Залитая водой пойма была инкубатором для огромного количества мошкары и лягушек, которые питались этой мошкарой. Для защиты от мошкары иногда одевали на голову сетки-авоськи смоченные керосином. Лягушки были огромными, их называли лавраками. Помню на углах улиц в селе были какие-то ямы глубиной около метра, весной в них можно было увидеть на дне слой лягушат толщиной сантиметров в двадцать. В пятидесятых годах был построен защитный "вал" и разливы около села прекратились, исчезла и мошкара.
Лето, сидим мы как-то в нашей кухоньке (готовили на керогазе), обедаем (пол застелен перкалем, по нему прыгают лягушки, ловят мух) - идилия. Вдруг слышим какое-то шипение. Отец (он был в трусах и майке) вскочил из-за стола и выбежал во двор, мы последовали за ним. Почти у самого порога увидели змею. Отец побежал в угол двора, вернулся с лопатой без черенка и несколькими ударами рассёк змею на несколько частей при этом он смешно подпрыгивал, чтобы змея не ужалила его в голые ноги. Мы потом долго вспоминали его смешные прыжки. Папа сказал, что это была гадюка. В этот день Андрющенко привёз машину сена - в нём и приехала гадюка.
Осенью, в дождливые дни, улицы села были залиты жидкой грязью, которую я месил по дороге в свою начальную школу, что расположилась около базара.

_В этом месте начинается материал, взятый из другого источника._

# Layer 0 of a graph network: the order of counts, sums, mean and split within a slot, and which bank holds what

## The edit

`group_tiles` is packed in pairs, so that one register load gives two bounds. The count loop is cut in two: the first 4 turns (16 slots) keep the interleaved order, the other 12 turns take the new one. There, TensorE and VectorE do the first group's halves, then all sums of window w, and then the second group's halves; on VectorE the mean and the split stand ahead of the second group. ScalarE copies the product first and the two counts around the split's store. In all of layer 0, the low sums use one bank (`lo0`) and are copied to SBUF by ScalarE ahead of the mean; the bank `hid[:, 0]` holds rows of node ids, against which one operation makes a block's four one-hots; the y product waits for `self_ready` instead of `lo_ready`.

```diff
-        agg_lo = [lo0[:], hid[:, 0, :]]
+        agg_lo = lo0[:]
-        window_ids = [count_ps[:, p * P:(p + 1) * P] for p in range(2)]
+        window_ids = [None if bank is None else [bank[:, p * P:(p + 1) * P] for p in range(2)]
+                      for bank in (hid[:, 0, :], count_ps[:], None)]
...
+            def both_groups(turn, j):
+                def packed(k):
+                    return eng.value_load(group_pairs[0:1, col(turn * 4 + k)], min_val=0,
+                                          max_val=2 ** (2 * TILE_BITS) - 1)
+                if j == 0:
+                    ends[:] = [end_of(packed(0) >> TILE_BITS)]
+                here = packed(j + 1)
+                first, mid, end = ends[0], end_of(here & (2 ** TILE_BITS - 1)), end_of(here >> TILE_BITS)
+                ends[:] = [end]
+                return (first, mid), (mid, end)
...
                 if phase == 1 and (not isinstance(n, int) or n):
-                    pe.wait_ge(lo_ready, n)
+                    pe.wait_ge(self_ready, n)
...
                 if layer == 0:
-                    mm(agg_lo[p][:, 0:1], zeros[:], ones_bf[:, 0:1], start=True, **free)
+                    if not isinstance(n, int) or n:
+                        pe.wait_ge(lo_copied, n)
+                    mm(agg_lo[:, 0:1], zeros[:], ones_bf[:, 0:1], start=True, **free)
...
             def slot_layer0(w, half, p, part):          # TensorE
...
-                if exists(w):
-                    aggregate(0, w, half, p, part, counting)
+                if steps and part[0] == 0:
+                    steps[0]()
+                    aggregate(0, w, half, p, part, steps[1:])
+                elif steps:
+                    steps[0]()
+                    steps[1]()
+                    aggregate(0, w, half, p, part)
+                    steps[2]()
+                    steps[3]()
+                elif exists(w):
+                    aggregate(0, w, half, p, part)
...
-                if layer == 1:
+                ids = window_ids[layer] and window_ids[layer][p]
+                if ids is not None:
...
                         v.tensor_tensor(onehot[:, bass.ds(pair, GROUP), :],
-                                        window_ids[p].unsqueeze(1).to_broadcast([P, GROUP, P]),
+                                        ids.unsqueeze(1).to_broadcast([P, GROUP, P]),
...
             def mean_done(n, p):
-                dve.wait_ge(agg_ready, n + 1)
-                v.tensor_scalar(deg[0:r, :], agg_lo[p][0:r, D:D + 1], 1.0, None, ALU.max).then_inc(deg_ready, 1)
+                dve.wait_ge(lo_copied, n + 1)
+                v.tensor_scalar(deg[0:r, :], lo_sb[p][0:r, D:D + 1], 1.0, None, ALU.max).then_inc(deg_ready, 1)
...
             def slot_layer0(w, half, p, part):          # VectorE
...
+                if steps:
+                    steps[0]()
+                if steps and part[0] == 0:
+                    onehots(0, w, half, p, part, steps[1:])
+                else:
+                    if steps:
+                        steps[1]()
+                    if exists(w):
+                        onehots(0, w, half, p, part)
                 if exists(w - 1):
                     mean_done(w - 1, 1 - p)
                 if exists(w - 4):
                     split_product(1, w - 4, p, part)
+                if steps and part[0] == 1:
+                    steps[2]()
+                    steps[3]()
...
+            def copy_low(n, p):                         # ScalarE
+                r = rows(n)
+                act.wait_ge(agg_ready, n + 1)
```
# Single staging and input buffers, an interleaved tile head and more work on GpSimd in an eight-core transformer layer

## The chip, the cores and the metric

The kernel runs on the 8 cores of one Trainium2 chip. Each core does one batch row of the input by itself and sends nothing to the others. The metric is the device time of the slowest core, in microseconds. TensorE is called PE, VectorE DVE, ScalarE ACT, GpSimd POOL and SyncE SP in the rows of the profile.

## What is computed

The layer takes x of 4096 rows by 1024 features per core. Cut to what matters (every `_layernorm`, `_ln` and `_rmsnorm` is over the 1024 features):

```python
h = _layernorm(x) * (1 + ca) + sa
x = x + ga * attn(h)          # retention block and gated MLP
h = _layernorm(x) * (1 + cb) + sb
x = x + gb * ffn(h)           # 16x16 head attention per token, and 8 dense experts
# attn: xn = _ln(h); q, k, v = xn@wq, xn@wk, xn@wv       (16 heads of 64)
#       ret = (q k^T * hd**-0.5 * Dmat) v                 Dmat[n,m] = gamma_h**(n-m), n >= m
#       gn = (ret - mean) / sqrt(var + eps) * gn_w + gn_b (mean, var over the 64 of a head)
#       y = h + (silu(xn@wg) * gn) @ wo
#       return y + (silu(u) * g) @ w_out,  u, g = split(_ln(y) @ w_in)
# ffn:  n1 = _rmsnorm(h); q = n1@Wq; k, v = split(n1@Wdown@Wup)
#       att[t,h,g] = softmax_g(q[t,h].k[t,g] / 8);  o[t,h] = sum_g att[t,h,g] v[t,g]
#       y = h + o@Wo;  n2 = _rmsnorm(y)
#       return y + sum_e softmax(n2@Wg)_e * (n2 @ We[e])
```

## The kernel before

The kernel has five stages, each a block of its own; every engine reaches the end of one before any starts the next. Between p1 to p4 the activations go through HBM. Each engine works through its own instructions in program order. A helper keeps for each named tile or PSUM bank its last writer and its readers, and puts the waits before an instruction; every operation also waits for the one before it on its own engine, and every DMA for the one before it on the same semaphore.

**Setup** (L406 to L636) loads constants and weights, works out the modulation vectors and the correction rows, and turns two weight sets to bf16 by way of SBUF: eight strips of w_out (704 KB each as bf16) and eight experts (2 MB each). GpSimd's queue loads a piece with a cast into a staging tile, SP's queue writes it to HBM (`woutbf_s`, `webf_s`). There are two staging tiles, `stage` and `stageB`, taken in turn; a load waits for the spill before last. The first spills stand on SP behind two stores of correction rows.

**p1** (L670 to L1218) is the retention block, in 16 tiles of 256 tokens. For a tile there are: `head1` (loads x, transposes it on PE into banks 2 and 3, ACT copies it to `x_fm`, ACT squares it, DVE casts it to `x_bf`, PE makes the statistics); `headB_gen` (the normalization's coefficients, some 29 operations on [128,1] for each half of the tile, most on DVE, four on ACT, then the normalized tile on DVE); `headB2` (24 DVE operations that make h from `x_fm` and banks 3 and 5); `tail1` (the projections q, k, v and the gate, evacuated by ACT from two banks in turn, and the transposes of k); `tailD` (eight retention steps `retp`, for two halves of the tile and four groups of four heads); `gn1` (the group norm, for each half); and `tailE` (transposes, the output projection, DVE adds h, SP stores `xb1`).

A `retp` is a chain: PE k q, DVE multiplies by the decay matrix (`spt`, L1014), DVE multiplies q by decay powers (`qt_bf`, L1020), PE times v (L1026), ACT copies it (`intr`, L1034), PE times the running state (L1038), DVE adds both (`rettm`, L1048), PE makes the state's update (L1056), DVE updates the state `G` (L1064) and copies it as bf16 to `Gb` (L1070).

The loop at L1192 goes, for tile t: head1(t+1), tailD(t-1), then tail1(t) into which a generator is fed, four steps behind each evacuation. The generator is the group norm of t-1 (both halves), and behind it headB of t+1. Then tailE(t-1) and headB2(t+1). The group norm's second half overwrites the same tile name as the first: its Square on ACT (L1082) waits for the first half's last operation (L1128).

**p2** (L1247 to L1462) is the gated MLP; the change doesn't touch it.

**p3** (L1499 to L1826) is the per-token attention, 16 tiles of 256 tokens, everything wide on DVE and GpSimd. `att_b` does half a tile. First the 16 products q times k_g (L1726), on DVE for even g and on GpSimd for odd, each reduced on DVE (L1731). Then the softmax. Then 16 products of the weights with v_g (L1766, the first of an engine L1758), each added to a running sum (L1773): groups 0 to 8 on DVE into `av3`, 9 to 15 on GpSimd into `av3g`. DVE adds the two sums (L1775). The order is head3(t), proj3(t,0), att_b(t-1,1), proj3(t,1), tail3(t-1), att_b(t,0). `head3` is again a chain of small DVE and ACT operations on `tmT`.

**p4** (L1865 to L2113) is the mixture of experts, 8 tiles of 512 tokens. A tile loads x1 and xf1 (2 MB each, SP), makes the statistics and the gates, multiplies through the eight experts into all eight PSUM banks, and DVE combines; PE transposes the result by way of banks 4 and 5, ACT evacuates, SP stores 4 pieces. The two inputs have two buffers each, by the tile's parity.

Цитата из интернета: "Военные, что приехали в село в 1947 году, вспоминали, как по осени та же Советская превращалась в широкую, похожую на противотанковый ров, канаву, заполненную жидкой грязью. Даже могучие 'студебеккеры' иногда пасовали перед ней. Пешеходы передвигались вдоль Советской след в след, вплотную прижимаясь к домам и заборам (впрочем, и поныне, в 21 веке, эта картинка характерна для многих сельских осенне-весенних улиц). Крылатая поговорка, сочинённая в те времена неизвестным острословом, гласила:
"У нас в Капьяре, как в Париже: только крыши пониже да асфальт пожиже!""
Ещё одна цитата из интернета: "Тогда (1951г) это была пыльная деревня без единого деревца со старыми потемневшими деревянными домами и мазанками, окружавшими её центр."
Дорога в эту школу шла мимо средней так называемой "рогатой школы"(так её называли за четыре шпиля по углам (на снимке из интернета)) справа и кинотеатра (бывший собор) слева. В упомянутой начальной школе я окончил второй и третий классы. По окончании второго класса учительница подарила мне книгу И.С.Тургенева "Записки охотника". В третий класс я ходил в эту школу уже из военного городка.